**Work instruction**: The required output is the exact run of lines below that opens at the line with "### What the" and closes at the line with "### What did one profiled run look like?".

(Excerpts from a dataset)
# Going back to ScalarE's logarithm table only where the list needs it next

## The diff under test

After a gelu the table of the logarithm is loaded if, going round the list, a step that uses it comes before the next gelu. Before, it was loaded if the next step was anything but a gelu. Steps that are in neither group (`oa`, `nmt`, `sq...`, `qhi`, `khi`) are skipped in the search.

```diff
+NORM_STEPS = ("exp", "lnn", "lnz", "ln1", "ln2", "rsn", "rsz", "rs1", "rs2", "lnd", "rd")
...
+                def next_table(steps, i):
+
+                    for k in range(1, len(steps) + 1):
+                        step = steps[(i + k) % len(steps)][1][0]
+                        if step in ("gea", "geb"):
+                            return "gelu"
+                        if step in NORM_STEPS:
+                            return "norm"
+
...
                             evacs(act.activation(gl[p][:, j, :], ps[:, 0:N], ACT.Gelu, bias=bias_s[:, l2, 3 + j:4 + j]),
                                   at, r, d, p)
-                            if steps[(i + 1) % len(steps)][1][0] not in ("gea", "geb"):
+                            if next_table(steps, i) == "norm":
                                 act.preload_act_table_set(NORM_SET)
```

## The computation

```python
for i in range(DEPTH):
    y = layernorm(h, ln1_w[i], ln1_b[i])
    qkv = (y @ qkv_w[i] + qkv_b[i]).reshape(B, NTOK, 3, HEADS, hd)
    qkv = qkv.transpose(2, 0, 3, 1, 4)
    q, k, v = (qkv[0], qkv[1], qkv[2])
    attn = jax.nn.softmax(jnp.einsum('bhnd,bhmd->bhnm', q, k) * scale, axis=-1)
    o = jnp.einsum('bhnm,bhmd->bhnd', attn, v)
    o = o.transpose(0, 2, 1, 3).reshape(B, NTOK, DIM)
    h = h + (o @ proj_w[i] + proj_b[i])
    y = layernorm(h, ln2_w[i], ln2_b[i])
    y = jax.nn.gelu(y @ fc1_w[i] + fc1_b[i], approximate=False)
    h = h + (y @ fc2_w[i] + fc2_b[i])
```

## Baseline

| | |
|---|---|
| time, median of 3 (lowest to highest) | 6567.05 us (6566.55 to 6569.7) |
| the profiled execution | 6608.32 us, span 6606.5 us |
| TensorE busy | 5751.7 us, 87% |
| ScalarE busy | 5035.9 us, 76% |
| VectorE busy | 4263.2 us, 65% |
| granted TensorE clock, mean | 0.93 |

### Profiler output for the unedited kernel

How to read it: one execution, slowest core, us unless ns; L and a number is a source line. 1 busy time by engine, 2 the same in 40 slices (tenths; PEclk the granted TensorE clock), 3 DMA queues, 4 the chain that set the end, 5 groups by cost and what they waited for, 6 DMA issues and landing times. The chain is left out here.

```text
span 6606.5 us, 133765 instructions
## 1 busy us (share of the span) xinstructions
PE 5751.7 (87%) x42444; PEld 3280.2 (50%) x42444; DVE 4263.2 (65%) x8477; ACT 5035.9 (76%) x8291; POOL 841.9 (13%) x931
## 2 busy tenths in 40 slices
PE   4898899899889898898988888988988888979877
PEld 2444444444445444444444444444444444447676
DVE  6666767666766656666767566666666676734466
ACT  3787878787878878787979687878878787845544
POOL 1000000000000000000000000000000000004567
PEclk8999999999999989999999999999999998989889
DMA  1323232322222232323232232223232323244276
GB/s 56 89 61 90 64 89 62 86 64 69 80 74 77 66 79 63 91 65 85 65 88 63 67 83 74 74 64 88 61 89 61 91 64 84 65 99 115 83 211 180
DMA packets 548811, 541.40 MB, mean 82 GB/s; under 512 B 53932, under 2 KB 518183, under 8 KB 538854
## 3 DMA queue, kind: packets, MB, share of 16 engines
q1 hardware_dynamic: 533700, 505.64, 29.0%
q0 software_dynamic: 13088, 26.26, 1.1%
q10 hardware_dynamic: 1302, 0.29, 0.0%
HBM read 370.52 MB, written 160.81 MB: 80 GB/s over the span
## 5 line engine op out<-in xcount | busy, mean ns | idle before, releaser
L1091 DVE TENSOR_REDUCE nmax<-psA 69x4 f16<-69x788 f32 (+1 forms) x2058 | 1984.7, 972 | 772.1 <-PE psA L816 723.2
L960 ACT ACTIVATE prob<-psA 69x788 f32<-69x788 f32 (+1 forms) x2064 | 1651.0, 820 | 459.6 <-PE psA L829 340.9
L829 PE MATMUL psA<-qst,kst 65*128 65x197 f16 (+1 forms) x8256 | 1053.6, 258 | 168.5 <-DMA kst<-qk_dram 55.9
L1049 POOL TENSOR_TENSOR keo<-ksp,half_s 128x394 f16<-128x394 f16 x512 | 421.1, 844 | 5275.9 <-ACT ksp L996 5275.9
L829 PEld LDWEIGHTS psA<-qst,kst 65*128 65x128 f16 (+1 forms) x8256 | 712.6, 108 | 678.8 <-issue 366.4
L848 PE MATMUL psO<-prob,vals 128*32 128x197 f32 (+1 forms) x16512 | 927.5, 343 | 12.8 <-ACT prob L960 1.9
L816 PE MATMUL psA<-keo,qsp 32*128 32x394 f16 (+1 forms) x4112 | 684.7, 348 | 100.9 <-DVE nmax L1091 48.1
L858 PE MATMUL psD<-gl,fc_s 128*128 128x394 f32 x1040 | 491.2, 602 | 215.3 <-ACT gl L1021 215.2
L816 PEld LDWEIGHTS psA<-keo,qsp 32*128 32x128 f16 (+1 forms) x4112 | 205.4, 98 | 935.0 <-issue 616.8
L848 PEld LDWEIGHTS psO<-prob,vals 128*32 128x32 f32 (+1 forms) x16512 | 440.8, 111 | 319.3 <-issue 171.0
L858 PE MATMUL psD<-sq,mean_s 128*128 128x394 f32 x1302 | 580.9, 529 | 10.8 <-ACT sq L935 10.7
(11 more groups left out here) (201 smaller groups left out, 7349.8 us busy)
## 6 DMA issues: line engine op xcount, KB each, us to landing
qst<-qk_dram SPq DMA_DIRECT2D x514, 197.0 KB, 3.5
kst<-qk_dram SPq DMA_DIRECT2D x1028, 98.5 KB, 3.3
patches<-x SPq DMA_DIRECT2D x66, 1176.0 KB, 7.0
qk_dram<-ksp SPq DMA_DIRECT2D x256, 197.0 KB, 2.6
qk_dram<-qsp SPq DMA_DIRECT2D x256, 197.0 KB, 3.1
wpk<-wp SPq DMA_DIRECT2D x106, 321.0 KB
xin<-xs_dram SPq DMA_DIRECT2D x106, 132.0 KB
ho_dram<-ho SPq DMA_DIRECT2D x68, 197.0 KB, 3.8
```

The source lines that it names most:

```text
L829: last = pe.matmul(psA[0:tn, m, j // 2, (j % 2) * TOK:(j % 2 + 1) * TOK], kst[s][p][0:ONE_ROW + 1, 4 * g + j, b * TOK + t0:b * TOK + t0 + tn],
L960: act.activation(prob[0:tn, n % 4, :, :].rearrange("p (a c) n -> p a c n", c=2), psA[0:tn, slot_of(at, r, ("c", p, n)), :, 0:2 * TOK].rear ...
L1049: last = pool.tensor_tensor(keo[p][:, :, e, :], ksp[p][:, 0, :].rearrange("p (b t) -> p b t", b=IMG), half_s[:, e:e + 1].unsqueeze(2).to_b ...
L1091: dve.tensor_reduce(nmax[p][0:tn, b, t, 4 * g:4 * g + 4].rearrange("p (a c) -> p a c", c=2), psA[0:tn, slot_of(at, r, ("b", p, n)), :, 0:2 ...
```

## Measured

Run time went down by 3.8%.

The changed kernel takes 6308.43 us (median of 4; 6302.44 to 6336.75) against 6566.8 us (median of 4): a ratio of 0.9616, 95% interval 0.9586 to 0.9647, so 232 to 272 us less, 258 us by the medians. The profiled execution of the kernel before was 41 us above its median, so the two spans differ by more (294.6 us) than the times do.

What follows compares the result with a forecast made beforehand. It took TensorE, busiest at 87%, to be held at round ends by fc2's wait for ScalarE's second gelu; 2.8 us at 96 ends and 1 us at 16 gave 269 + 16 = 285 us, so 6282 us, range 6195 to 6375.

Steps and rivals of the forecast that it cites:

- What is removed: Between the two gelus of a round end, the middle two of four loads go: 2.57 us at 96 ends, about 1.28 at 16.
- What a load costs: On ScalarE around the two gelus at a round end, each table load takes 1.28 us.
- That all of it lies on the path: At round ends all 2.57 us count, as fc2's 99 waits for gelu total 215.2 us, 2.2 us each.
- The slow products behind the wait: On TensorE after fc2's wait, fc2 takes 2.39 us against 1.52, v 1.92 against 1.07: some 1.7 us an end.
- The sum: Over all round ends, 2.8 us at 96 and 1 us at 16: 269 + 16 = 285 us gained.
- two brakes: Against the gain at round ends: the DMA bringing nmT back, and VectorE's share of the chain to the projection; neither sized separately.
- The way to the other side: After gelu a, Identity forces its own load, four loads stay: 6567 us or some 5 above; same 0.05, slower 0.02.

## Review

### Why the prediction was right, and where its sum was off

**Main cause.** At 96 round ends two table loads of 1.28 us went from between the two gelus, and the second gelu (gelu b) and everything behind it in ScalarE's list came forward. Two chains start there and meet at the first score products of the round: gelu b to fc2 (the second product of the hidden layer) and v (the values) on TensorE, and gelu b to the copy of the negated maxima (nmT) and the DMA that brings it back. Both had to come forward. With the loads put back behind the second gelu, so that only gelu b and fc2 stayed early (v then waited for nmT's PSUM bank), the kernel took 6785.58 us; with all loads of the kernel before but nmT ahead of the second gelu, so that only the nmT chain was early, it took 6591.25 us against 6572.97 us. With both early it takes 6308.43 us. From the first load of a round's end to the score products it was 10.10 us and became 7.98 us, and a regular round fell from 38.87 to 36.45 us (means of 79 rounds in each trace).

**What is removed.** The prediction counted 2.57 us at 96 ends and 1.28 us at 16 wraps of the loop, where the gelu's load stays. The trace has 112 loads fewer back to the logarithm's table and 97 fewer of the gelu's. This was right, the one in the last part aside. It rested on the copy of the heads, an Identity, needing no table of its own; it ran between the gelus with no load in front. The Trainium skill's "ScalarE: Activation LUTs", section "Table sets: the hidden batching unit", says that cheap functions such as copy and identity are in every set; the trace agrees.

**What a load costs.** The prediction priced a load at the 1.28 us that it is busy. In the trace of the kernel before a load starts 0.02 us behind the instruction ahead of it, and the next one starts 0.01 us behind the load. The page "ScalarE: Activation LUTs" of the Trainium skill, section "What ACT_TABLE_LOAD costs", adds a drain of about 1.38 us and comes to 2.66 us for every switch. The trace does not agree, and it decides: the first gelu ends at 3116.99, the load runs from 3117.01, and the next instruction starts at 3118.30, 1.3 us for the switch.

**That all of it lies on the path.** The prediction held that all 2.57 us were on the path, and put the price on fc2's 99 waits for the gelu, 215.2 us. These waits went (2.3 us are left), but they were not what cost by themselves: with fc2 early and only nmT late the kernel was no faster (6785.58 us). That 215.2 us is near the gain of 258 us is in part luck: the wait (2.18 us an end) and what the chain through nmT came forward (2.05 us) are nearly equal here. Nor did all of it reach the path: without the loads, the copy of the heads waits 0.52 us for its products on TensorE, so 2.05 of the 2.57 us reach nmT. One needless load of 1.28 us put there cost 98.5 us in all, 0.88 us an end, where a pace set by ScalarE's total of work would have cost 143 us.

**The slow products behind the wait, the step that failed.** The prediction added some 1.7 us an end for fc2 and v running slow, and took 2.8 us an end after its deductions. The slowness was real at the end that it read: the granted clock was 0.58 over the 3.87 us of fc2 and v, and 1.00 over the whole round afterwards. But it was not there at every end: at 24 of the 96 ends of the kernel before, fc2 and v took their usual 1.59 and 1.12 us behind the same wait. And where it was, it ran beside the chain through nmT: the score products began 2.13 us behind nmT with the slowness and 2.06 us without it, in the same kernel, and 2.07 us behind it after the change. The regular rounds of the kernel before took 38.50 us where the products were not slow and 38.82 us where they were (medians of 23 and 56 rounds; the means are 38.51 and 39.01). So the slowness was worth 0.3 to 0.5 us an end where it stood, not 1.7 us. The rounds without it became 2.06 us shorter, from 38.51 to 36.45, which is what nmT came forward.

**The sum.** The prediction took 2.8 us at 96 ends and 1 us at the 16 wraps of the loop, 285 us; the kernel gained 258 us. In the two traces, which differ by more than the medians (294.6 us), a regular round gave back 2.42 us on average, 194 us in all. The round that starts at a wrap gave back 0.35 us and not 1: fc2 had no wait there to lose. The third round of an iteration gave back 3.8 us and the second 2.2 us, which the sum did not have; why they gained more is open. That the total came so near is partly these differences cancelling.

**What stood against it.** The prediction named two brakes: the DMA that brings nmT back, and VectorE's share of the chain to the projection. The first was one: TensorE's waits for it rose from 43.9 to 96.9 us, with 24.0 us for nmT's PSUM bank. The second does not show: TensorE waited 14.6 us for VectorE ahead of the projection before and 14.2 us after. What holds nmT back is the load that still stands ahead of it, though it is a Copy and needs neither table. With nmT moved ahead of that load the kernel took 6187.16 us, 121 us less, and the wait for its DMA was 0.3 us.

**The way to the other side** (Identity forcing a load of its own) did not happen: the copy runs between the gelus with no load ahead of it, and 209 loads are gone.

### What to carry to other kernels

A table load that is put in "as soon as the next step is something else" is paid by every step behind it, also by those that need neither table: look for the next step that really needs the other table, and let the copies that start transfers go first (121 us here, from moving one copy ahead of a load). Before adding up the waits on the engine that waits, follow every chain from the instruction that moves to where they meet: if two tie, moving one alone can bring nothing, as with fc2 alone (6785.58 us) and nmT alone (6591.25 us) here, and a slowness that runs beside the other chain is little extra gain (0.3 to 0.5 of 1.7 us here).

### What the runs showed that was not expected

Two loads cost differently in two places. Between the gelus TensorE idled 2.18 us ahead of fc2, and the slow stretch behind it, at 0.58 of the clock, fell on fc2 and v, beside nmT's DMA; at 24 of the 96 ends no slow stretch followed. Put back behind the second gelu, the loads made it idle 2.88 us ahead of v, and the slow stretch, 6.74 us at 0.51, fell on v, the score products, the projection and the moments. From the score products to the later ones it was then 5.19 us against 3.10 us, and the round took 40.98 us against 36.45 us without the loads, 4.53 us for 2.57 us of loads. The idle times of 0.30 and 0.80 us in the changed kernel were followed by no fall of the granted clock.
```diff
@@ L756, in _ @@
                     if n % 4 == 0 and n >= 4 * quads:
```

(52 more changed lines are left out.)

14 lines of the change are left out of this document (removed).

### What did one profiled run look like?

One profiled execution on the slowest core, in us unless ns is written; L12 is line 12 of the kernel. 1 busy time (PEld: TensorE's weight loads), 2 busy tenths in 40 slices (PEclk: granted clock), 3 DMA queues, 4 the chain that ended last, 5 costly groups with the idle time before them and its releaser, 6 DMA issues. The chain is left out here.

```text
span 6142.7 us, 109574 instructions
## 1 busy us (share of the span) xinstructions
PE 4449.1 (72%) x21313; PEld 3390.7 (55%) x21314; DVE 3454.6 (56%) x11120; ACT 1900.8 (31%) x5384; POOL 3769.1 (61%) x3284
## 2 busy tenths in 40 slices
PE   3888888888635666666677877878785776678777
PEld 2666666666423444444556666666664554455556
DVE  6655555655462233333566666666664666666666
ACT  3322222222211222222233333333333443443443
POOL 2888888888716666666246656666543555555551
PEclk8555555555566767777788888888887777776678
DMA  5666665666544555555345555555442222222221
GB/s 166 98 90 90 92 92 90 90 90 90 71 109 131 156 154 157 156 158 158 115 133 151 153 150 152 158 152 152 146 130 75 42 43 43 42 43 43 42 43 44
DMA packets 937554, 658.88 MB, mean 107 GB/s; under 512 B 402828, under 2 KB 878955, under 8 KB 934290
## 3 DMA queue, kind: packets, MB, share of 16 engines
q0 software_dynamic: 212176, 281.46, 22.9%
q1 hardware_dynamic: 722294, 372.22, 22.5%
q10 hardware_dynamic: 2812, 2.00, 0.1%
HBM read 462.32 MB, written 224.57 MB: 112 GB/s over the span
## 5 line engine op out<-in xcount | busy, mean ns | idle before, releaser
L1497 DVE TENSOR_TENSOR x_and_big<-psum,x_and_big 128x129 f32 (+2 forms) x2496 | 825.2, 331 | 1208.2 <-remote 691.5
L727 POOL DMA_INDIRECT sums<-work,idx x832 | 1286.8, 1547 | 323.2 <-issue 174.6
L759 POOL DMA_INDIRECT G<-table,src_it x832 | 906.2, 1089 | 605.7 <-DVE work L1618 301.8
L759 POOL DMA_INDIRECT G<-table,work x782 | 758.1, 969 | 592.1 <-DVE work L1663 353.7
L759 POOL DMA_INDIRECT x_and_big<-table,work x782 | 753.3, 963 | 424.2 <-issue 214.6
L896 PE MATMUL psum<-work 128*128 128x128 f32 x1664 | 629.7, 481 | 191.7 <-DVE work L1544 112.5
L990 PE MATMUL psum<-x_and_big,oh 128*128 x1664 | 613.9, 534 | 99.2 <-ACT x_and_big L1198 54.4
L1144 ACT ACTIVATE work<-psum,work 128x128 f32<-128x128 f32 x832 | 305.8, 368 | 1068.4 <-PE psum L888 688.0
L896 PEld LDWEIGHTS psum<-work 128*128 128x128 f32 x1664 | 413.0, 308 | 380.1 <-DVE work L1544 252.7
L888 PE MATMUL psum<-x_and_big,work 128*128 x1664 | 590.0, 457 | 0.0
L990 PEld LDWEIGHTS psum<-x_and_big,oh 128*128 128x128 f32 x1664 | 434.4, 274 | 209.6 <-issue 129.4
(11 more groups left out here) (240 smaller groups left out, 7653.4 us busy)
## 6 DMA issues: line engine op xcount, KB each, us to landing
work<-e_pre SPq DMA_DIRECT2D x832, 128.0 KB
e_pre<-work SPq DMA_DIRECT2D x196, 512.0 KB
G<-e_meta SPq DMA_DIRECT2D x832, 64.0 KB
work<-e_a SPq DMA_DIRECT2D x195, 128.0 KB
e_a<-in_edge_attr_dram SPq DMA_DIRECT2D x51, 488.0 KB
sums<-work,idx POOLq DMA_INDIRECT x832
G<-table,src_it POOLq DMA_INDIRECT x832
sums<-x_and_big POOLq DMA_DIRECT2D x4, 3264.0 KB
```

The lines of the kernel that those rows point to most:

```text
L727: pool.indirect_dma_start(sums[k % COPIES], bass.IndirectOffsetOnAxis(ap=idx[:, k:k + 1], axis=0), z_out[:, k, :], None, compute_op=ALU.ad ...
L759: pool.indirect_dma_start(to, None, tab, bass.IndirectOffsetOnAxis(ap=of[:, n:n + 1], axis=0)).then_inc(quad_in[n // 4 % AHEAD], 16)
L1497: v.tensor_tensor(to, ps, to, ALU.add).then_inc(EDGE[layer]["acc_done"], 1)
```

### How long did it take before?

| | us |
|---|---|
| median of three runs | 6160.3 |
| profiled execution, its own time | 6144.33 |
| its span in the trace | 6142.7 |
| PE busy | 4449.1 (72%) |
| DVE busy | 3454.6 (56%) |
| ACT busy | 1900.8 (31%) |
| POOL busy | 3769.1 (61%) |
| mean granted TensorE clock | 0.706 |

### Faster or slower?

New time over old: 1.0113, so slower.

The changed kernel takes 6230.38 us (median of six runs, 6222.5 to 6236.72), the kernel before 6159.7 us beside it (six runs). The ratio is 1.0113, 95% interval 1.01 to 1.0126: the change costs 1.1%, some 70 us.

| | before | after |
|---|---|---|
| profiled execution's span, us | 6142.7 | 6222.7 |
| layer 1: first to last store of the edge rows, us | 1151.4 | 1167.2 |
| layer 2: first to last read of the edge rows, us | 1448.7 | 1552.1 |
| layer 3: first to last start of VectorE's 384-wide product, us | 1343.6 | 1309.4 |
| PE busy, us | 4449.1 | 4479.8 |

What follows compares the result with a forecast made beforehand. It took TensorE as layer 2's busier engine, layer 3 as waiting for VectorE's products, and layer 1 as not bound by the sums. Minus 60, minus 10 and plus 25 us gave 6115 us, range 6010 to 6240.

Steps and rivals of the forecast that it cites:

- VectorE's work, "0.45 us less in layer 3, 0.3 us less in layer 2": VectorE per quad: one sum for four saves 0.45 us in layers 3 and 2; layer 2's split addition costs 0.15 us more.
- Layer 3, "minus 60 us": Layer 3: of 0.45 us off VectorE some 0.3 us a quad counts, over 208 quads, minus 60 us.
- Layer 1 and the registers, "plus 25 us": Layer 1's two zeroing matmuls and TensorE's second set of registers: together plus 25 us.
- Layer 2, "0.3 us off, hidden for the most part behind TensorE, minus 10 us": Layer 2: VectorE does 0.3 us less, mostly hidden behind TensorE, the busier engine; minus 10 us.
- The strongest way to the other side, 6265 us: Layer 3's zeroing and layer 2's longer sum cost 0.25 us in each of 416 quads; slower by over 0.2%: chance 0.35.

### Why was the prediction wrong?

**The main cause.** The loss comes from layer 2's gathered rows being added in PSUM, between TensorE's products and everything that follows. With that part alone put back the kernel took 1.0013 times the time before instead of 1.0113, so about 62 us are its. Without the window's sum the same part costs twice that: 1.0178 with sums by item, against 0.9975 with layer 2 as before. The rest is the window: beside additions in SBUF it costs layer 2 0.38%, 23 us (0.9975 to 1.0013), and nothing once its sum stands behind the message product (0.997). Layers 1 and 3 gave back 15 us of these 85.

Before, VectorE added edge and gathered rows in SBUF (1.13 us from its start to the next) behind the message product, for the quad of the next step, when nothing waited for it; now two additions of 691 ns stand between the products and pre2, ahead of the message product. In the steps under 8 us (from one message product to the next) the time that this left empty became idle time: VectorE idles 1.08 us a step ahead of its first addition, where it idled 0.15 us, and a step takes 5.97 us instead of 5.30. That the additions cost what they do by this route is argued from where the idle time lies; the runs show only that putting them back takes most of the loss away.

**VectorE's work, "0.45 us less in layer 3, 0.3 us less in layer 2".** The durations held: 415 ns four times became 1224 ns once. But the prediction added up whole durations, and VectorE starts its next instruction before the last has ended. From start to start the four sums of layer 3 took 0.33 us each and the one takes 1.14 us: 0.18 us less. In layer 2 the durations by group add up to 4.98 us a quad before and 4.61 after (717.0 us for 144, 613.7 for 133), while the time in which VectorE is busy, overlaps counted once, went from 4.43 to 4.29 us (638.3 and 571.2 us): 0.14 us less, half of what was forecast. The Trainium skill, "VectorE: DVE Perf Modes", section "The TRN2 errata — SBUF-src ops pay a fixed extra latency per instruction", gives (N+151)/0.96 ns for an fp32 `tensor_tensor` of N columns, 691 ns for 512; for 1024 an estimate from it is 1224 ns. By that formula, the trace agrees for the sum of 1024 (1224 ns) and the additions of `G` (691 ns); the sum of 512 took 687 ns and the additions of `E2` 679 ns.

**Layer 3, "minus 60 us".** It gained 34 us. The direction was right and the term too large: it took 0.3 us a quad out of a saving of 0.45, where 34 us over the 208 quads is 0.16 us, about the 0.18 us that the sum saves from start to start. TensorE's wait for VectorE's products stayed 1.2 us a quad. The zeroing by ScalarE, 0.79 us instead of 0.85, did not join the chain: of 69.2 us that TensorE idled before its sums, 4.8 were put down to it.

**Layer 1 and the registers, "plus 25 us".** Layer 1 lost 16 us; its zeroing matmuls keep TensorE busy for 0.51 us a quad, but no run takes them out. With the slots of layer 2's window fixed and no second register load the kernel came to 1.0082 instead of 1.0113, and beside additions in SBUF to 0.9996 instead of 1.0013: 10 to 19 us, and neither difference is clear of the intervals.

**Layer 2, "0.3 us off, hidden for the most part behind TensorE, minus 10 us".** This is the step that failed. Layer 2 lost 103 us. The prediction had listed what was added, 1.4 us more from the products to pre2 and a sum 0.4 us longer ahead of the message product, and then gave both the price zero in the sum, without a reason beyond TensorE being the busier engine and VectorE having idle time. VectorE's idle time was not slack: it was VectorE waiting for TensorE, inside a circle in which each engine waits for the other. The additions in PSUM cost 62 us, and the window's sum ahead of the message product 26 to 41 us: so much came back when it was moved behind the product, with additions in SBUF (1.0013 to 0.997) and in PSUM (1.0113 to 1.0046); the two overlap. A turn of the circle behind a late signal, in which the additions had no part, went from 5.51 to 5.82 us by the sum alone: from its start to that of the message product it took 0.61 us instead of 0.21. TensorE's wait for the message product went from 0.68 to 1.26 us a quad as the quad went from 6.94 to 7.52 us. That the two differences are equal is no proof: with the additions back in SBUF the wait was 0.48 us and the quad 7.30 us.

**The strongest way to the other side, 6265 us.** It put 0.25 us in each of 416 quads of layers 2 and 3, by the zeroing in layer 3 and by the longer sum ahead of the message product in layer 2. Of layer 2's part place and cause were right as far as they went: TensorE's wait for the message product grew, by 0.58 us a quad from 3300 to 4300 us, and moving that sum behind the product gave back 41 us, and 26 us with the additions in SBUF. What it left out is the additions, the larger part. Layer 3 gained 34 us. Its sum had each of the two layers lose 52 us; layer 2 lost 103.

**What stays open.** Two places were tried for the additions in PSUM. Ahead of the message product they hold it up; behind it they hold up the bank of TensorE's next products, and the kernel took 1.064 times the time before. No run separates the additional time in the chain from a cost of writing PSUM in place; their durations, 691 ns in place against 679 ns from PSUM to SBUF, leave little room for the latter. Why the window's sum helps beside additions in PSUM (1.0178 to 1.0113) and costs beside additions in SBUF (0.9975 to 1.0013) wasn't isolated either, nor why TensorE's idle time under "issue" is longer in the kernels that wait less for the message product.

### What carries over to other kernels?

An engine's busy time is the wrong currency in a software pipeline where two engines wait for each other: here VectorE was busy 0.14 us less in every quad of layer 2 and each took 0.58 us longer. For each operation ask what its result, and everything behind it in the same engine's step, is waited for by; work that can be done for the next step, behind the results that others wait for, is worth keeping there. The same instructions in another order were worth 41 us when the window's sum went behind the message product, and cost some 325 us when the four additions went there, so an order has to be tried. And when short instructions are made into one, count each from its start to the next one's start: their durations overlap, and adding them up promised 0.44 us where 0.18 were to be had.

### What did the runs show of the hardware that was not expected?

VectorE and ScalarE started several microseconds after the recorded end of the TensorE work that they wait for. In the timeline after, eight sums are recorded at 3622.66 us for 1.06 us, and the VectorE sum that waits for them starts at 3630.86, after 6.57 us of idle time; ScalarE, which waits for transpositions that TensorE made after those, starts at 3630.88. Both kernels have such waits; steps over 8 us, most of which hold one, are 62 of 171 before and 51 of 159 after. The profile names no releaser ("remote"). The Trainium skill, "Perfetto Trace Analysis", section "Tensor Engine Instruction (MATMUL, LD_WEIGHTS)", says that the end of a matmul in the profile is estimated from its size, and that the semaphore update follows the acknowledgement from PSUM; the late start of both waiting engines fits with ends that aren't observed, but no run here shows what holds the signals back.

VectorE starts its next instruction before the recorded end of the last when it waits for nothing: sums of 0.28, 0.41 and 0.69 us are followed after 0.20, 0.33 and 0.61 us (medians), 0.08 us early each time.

**Answer for the task**:
### What the runs showed that was not expected

Two loads cost differently in two places. Between the gelus TensorE idled 2.18 us ahead of fc2, and the slow stretch behind it, at 0.58 of the clock, fell on fc2 and v, beside nmT's DMA; at 24 of the 96 ends no slow stretch followed. Put back behind the second gelu, the loads made it idle 2.88 us ahead of v, and the slow stretch, 6.74 us at 0.51, fell on v, the score products, the projection and the moments. From the score products to the later ones it was then 5.19 us against 3.10 us, and the round took 40.98 us against 36.45 us without the loads, 4.53 us for 2.57 us of loads. The idle times of 0.30 and 0.80 us in the changed kernel were followed by no fall of the granted clock.
```diff
@@ L756, in _ @@
                     if n % 4 == 0 and n >= 4 * quads:
```

(52 more changed lines are left out.)

14 lines of the change are left out of this document (removed).

### What did one profiled run look like?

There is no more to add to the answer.